Au cœur du moteur des bactéries
De nombreuses bactéries nagent en utilisant des flagelles, une longue queue attachée à des petits moteurs en protéines, de quelques dizaines de nanomètres de largeur. Ils font tourner les flagelles, qui fonctionnent comme des hélices, à l’échelle nanométrique, pour propulser la bactérie vers l’avant.
Même si la structure de base de ces moteurs est la même dans diverses bactéries, elles peuvent avoir différentes puissances de nage. Par exemple, la bactérie Campylobacter jejuni, qui provoque des intoxications alimentaires, peut nager avec suffisamment de force pour passer à travers le mucus qui tapisse l’intestin, un environnement trop épais et collant pour d’autres bactéries.

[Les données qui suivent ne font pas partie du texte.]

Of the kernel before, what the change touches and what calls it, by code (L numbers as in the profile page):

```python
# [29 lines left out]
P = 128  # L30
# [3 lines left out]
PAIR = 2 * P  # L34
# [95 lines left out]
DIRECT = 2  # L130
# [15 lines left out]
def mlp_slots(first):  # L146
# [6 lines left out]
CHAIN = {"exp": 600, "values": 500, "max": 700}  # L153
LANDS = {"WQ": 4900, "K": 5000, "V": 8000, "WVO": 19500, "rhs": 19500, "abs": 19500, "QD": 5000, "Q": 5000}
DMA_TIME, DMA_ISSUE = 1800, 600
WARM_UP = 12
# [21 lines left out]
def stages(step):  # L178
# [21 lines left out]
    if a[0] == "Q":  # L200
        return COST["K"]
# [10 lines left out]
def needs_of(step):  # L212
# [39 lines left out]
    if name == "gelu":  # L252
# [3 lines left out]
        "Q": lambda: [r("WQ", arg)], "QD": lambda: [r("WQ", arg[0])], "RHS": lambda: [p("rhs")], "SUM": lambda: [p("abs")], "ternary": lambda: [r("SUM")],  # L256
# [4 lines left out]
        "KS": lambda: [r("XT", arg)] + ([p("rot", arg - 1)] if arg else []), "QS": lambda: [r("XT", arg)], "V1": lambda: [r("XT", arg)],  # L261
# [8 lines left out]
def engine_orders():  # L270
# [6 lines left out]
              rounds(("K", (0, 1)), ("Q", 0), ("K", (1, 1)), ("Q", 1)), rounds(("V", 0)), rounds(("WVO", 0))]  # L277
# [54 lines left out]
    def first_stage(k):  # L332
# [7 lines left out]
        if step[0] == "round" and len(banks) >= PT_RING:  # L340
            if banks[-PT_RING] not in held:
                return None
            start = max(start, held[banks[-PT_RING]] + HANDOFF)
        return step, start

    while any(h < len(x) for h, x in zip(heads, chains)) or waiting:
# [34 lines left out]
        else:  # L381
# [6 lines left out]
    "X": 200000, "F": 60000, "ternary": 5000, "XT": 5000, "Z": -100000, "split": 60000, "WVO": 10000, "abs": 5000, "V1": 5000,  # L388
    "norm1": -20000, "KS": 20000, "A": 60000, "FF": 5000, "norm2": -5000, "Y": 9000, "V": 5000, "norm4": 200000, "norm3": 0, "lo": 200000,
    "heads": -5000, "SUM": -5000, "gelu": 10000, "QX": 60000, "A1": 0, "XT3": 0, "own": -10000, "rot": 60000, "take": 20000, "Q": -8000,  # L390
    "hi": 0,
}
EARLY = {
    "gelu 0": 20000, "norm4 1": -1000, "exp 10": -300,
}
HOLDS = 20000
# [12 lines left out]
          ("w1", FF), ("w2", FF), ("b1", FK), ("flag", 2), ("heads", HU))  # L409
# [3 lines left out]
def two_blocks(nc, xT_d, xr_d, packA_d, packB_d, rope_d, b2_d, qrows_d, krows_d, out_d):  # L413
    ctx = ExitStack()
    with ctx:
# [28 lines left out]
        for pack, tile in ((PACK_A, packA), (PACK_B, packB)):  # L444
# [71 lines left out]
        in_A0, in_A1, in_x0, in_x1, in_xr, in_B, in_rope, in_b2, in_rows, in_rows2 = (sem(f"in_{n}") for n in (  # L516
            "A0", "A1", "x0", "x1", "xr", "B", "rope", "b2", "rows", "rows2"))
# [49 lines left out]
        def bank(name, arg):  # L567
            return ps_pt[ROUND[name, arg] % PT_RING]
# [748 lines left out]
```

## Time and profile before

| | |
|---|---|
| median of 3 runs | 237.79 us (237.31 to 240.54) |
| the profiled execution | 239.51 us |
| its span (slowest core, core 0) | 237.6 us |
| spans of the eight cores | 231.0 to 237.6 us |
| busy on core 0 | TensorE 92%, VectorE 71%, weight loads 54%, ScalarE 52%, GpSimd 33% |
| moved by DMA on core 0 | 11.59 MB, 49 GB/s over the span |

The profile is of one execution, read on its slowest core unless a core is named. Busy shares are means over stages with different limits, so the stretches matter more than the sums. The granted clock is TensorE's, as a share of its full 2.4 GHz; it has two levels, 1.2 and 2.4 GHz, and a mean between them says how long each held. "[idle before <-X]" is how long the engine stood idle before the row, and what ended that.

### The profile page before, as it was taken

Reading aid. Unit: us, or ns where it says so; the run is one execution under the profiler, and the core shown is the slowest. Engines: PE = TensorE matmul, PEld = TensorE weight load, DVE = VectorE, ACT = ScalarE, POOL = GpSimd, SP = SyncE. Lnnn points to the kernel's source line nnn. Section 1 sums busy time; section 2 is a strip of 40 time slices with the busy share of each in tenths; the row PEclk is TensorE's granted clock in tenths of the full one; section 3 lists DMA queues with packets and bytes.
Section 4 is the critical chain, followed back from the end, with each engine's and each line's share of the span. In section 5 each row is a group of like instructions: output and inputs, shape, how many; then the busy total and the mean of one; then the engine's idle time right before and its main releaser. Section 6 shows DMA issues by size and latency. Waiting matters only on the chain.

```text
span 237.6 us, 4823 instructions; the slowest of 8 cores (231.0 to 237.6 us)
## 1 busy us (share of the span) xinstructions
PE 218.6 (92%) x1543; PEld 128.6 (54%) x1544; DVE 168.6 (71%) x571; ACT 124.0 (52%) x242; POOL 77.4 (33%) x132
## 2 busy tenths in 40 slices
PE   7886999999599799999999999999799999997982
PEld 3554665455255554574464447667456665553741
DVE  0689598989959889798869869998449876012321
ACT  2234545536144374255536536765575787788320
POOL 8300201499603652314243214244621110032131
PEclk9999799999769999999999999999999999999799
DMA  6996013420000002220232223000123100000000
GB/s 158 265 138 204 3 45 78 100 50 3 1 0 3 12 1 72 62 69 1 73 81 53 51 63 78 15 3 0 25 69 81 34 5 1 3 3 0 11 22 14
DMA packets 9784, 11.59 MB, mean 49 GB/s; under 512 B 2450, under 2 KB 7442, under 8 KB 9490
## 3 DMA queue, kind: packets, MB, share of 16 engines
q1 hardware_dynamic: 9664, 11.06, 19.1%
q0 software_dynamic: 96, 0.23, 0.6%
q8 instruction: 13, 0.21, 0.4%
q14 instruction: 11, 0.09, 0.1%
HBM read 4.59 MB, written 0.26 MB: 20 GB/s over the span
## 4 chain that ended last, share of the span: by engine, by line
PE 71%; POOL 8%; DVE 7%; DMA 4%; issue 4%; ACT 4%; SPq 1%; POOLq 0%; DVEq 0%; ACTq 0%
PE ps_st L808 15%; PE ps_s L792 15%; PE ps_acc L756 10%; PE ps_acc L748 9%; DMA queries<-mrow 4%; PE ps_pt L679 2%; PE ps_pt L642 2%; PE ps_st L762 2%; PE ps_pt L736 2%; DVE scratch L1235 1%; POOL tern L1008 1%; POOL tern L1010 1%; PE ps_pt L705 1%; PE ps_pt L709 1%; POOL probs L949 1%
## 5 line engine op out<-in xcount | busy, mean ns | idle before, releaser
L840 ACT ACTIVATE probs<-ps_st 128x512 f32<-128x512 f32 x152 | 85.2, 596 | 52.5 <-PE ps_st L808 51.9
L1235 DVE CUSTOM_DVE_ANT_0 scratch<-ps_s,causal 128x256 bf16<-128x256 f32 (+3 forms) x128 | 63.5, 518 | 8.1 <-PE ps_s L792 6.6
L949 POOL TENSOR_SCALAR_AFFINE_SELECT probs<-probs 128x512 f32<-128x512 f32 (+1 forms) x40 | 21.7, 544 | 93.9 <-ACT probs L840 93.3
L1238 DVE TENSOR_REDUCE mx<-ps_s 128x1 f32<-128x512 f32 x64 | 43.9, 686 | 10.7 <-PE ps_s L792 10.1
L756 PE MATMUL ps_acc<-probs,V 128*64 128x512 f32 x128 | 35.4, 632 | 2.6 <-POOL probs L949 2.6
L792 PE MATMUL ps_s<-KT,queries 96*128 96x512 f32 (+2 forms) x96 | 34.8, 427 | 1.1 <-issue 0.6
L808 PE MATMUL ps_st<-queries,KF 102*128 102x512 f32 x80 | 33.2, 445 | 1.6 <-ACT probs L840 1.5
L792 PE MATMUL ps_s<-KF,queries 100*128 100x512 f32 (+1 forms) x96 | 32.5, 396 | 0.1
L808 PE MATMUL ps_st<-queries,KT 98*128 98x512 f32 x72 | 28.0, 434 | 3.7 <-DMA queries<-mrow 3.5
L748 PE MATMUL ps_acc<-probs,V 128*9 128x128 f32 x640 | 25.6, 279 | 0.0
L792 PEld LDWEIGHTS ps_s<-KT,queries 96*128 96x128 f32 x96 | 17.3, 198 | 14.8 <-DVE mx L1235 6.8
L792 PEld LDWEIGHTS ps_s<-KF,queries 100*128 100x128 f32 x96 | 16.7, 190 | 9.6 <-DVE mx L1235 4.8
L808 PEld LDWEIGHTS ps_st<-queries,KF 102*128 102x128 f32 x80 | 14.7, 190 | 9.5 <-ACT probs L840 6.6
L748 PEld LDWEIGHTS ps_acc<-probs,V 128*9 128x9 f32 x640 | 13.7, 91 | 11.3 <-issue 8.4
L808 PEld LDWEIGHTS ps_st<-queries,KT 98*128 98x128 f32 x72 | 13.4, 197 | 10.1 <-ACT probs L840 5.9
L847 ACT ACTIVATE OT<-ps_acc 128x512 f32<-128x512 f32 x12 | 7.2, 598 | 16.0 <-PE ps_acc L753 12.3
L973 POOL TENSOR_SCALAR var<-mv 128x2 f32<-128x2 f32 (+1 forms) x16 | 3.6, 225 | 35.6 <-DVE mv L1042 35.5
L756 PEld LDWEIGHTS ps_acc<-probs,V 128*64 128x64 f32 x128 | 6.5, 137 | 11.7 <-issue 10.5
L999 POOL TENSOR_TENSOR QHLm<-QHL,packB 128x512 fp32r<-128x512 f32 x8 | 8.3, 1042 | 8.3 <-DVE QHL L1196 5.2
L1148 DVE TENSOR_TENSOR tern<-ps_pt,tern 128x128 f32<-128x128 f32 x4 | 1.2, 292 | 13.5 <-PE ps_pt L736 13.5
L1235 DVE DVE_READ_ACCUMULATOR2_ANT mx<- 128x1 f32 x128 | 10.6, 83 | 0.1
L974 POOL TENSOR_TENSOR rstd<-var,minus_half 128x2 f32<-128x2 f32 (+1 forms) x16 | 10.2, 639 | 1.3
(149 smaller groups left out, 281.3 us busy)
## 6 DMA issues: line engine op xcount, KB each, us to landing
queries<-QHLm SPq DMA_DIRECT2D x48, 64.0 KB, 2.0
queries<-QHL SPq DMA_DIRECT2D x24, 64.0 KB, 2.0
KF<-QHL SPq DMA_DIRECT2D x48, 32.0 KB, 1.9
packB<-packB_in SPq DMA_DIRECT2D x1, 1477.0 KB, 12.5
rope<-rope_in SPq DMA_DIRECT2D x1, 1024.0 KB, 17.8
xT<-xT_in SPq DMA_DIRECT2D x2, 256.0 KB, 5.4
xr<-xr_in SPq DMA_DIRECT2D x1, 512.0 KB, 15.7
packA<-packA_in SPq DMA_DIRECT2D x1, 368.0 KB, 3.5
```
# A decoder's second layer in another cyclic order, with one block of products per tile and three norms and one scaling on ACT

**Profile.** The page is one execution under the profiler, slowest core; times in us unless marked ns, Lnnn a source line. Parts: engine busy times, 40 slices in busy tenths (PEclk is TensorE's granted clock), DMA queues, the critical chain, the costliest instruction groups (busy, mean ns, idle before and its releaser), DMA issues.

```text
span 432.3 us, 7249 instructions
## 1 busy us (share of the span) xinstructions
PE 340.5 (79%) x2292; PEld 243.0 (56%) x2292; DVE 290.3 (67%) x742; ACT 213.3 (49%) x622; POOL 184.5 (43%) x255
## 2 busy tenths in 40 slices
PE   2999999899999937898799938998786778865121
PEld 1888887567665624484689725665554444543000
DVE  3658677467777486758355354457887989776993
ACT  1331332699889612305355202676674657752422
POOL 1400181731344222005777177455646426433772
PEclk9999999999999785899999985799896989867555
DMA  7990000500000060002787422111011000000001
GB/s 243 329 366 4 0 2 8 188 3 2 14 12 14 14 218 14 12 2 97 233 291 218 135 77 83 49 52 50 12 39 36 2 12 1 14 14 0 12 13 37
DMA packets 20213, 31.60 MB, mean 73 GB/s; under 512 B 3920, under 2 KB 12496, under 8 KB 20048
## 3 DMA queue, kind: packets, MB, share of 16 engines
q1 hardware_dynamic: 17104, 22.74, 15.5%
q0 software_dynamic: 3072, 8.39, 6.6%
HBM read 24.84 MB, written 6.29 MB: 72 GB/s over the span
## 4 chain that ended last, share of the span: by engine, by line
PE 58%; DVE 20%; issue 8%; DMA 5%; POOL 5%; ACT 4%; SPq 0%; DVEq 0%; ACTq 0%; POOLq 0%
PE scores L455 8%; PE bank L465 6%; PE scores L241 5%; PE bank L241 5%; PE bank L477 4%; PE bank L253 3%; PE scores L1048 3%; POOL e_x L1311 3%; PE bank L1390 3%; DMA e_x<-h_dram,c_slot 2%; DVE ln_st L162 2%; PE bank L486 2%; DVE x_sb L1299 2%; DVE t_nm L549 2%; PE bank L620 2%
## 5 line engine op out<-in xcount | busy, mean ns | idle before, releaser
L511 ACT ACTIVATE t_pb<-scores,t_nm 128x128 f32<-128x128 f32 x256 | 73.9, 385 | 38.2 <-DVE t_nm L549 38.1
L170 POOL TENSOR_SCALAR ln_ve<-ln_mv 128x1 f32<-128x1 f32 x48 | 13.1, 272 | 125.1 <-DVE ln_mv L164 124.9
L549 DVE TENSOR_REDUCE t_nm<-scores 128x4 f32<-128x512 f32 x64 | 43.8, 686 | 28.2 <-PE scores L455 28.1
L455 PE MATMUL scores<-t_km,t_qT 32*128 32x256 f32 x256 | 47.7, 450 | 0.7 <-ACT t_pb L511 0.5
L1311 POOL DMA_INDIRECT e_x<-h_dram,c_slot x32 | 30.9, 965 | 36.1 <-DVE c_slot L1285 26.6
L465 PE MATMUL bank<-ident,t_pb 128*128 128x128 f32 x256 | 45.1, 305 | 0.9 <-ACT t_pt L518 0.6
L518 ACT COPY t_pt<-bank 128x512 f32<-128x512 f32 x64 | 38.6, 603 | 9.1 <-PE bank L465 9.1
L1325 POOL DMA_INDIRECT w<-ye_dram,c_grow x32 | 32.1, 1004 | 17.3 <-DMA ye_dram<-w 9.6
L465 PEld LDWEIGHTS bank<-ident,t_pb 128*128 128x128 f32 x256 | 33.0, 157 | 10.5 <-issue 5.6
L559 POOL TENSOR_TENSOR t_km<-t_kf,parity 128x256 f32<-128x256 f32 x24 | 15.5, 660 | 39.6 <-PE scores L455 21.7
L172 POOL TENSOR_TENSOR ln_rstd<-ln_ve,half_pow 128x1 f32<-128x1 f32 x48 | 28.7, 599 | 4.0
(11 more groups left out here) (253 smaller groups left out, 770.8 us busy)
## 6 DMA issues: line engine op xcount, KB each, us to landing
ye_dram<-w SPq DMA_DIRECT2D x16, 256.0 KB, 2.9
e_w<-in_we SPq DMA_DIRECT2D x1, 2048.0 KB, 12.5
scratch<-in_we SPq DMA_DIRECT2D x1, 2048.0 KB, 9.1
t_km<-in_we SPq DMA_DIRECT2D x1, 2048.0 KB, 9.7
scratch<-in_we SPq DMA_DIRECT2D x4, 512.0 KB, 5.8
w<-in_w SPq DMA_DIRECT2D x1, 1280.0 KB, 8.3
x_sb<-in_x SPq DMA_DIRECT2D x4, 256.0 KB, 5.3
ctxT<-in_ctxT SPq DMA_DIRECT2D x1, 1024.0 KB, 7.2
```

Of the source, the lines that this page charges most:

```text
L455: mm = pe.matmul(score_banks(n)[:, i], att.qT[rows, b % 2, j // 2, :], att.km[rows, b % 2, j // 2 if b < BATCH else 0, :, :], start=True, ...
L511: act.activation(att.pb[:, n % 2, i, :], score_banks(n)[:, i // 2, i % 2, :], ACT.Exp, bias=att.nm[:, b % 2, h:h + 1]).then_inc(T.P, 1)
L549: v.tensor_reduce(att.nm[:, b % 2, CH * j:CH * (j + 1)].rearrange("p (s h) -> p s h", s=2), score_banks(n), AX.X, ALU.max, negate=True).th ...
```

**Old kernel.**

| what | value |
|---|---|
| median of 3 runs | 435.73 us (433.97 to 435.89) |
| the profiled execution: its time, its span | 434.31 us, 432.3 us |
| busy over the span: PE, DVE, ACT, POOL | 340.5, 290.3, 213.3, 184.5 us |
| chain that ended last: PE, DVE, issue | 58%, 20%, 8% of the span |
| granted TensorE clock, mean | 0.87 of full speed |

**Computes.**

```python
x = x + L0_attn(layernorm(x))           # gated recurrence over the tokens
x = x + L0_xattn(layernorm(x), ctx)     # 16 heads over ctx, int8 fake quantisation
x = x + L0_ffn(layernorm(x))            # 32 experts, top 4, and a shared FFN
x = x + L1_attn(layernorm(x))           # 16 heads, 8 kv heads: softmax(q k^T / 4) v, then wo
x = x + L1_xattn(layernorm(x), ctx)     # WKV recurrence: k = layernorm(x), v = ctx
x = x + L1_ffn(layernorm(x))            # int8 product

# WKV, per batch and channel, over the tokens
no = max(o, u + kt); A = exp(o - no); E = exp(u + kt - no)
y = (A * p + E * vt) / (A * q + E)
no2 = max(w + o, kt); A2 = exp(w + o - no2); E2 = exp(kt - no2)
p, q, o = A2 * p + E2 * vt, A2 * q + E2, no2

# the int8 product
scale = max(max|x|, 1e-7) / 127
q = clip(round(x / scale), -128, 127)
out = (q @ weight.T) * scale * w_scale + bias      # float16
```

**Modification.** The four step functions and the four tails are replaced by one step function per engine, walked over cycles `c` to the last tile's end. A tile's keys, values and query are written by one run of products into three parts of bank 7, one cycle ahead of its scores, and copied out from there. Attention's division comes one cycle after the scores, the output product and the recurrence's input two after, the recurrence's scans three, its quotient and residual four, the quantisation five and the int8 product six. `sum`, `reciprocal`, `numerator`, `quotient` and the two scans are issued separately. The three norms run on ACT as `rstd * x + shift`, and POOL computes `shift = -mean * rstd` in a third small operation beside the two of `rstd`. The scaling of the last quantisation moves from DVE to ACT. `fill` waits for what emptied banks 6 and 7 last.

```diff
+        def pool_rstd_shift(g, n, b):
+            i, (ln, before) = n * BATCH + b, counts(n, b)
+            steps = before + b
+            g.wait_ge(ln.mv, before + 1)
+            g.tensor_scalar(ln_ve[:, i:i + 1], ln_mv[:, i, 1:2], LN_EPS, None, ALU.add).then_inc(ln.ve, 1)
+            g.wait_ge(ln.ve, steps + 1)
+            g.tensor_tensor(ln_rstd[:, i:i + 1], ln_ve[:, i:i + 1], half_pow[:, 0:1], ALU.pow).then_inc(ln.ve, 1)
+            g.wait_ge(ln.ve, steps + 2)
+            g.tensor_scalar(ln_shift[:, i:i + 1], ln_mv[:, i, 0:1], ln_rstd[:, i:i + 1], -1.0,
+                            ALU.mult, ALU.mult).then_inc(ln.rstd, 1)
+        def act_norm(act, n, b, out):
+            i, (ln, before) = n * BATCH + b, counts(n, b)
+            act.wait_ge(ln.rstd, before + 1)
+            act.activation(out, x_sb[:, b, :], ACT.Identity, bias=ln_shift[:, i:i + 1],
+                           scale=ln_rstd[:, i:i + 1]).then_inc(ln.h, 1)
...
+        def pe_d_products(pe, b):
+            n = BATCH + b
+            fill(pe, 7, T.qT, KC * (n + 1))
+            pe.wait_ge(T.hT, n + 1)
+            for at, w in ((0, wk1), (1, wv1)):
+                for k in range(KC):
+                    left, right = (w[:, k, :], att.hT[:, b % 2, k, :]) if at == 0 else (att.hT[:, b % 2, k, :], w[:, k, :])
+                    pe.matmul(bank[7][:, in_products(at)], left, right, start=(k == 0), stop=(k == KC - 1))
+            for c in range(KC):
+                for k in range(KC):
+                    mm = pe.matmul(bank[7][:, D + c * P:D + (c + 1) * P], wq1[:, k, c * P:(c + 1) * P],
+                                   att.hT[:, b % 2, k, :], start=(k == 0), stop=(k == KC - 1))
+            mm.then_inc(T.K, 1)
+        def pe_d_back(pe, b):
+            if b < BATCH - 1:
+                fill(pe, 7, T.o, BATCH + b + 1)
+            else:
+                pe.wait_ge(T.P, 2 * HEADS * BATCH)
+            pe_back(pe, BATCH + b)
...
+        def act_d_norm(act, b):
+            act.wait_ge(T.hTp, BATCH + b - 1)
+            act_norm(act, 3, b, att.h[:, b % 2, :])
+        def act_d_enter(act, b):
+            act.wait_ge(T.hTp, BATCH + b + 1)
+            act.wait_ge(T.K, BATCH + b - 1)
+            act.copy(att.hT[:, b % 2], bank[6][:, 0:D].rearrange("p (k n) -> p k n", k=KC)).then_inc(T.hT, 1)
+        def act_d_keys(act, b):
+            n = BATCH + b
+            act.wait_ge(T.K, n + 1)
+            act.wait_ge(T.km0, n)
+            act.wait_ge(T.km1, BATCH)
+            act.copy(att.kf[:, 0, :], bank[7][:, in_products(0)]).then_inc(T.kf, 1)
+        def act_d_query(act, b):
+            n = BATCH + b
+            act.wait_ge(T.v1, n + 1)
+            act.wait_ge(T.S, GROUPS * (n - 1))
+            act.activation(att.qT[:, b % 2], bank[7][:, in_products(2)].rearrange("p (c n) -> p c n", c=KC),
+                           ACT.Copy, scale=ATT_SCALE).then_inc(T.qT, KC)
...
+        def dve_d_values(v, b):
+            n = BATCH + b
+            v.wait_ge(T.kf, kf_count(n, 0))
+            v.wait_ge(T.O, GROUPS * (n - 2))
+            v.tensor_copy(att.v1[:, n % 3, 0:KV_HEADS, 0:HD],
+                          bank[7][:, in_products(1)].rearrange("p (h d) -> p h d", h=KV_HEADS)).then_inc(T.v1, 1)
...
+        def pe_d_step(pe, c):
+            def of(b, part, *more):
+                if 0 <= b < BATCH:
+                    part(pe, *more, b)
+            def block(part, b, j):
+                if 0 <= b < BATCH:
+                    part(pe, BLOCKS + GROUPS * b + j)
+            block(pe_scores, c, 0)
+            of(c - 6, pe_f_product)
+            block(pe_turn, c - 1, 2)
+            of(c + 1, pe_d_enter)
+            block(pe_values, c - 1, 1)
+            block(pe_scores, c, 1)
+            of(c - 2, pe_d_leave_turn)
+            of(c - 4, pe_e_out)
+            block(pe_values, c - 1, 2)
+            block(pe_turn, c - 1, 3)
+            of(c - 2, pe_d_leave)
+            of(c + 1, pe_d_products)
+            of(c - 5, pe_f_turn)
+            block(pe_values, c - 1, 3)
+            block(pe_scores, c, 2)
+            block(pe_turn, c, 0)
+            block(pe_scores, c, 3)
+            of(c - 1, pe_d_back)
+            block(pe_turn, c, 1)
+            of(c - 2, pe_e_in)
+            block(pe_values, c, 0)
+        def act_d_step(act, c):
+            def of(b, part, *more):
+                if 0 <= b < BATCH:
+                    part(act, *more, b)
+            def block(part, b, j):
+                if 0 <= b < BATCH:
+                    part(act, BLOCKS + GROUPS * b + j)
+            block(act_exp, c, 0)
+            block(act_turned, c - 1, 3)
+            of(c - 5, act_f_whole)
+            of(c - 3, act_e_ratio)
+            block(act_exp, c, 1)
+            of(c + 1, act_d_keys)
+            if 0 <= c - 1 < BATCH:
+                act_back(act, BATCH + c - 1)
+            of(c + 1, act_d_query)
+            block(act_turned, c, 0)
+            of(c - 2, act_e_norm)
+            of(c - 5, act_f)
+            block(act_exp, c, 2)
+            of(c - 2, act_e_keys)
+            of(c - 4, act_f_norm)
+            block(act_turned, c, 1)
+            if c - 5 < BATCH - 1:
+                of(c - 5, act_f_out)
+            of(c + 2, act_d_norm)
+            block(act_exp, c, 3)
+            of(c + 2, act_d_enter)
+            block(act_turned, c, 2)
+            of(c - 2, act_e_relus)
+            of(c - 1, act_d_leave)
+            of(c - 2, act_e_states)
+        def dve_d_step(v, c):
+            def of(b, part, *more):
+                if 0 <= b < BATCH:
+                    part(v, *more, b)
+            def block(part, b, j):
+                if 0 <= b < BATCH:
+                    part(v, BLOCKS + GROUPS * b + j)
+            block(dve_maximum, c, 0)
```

Les raisons de ces différences de puissances de nage sont restées obscures, jusqu’à maintenant. L’utilisation d’un puissant microscope électronique, récemment installé à l’université britannique, l’Imperial College London, a permis à une équipe de chercheurs de cette même université de visualiser, pour la première fois, ces moteurs en détail. Leurs visualisations expliquent les variations dans leur capacité à nager, tenant compte mathématiquement des différences dans la puissance de leur moteur.
Les moteurs flagellaires bactériens fonctionnent sur un mécanisme de rotation, faisant tourner leur longue queue flagellaire pour produire un mouvement hélicoïdal, comme une hélice. L’équipe a constaté que les plus puissants nageurs ont profité de pièces supplémentaires, merci l’évolution, à leurs machineries, ce qui a augmenté la force de rotation, ou le couple.
Pour les moteurs flagellaires, la force de rotation est produite par un anneau de structures, appelées stators, autour du moteur. L’équipe a constaté que les bactéries Campylobacter jejuni avaient presque deux fois plus de stators autour du moteur que les salmonelles et que ces structures sont positionnées dans un anneau plus large. Ces stators supplémentaires permettent d’augmenter le couple et l’accroissement de la largeur de l’anneau signifie qu’individuellement, chaque stator exerce davantage de force lors de la rotation hélicoïdale de l’hélice.
Cependant, toutes les bactéries n’ont pas besoin d’être aussi puissantes et elles ne nagent pas toutes dans des environnements aussi visqueux que le mucus de l’estomac. L’équipe a également examiné une autre bactérie, un proche parent de la Vibrio cholerae, la bactérie qui cause le choléra, qui a un moteur bien moins puissant que la Campylobacter jejuni.
Image d’entête (clic pour agrandir) : reconstruction 3D des moteurs des bactéries Salmonella, Vibrio, et Campylobacter avec en arrière plan le modèle d’origine. Ci-dessous les mêmes moteurs présentant des différences dans leur couple (Morgan Beeby / Imperial College de Londres)
Selon Morgan Beeby qui a dirigé l’étude :
Pour la première fois, nous avons été en mesure de voir et d’expliquer comment ces machines moléculaires nanométriques ont évolué chez les bactéries pour coloniser de nouveaux environnements. C’est un aperçu fascinant de l’impressionnante diversité de la vie qui a évolué sur Terre, et présente également des cibles possibles pour les médicaments. Nous pouvons être en mesure de concevoir des médicaments qui sabotent spécifiquement les flagelles dans des espèces bactériennes ciblées.
L’équipe a utilisé une méthode appelée cryotomographie pour geler rapidement les bactéries à -180⁰C. Cela empêche les cristaux de glace de se former, ce qui briserait la structure, permettant aux chercheurs d’observer le moteur figé/ congelé sous tous les angles et d’en construire un modèle 3D.
En étudiant des bactéries lointainement apparentées de différentes branches de l’arbre de l’évolution, l’équipe spécule que cette modification du couple pourrait avoir évolué il y a deux milliards d’années.
L’étude publiée dans The Proceedings of the National Academy of Sciences (PNAS) : Diverse high-torque bacterial flagellar motors assemble wider stator rings using a conserved protein scaffold.